Another thing to check is that the local hostname matches the name resolved by DNS. If for some reason they don't, and you can't modify DNS, you can override the local hostname for the storm node by setting `storm.local.hostname` in the YAML config for that node.

avatar
Contributor

We are pretty certain that it is not a DNS issue based on the other traffic occurring and that you can see the resolution in the error message: 2015-12-04 06:26:01.814 b.s.m.n.Client [ERROR] discarding 1 messages because the Netty client to Netty-Client-lnxvmhdpspXX.smrcy.com/XX.XX.XXX.XX:6703 is being closed

avatar
Contributor

This is turning out to be difficult to diagnose because the UI is not reporting out the error, and the topology is not reestablishing the links. The spout reports that it is emitting tuples, but the first bolt in the chain is not reporting that it is receiving them.

avatar

As Taylor said, make sure you have resolved DNS hostnames for all Storm supervisor nodes. Second, make sure you have wired your first Bolt to the Spout via some type of Grouping, such as FieldGrouping or ShuffleGrouping through the TopologyBuilder:

TopologyBuilder builder = new TopologyBuilder();        
builder.setSpout("words", new TestWordSpout(), 10);        
builder.setBolt("exclaim1", new ExclamationBolt(), 3)
        .shuffleGrouping("words");
builder.setBolt("exclaim2", new ExclamationBolt(), 2)
        .shuffleGrouping("exclaim1");

avatar
Contributor

All of the spouts and bolts are properly connected to each other. During the course of normal operation, the topology passes messages along. However, after an error on one of the bolts, the messages leave one bolt to head to the next in the chain and fail to be received.

avatar

Please make sure you are running Storm Supervisors on each node where you want to run workers.
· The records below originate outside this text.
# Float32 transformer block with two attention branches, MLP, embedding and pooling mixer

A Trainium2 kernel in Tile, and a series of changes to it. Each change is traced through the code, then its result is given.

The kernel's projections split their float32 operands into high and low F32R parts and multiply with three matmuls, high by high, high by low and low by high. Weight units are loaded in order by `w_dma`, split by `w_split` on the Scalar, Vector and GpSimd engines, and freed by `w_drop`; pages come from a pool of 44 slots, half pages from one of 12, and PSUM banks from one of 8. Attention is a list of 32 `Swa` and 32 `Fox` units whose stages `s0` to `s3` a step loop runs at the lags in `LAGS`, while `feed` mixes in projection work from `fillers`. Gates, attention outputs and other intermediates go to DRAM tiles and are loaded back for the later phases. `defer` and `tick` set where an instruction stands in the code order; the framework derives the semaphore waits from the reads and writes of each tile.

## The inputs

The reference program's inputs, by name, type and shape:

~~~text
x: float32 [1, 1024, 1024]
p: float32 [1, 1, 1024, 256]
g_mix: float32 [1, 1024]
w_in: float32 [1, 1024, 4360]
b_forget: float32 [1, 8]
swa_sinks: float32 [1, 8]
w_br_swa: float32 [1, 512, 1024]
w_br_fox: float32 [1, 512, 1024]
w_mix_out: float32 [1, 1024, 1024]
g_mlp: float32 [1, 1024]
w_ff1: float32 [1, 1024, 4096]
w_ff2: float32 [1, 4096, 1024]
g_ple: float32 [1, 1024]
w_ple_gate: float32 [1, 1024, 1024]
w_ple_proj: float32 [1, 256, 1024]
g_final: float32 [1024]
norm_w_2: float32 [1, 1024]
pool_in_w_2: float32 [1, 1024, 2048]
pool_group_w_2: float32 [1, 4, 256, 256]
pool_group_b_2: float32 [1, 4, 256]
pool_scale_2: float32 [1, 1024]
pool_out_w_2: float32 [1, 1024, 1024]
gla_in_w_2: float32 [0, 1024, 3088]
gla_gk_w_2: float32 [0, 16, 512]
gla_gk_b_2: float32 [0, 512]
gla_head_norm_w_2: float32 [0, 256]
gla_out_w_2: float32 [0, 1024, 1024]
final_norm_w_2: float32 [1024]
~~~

Furthermore, make sure those Supervisors are up and running. You can monitor the health of supervisors through Ambari, then click on Services tab, and select Storm. If any supervisor is down, restart it. Also, based on your initial post, if you have just added new Storm nodes (supervisors), then make sure the required ports are open and available (6700, 6701, etc), so that Netty communications can access each node.

avatar
Explorer

We can also enable verbose GC logging in the worker child opts to look at the GC logs to understand if it is OutOfMemory:

-Xloggc:/var/log/hadoop/$USER/gc.log-`date +'%Y%m%d%H%M'` -verbose:gc -XX:+PrintGCDetails -XX:+PrintGCTimeStamps

avatar

@Adam Doyle Storm uses Netty library to communicate and pass tuples directly between Bolts and Spouts, rather than use a message queue. Therefore, when a Storm worker dies, the upstream bolts need to re-establish connections in order to resume the stream. Nimbus, which detects the lost worker, will restart a new instance of the crashed worker on the same or different Storm node. If the upstream bolt cannot establish a connection to the new instance of the downstream bolt, following timeout, it will no longer pass tuples downstream. This is the auto-recovery mechanism in Storm, and it depends on the reconnection logic, which depends on proper network infrastructure (DNS resolution, firewall rules, etc). Is there anything different about your new Storm (supervisor) nodes that would make them difficult to reach by Netty?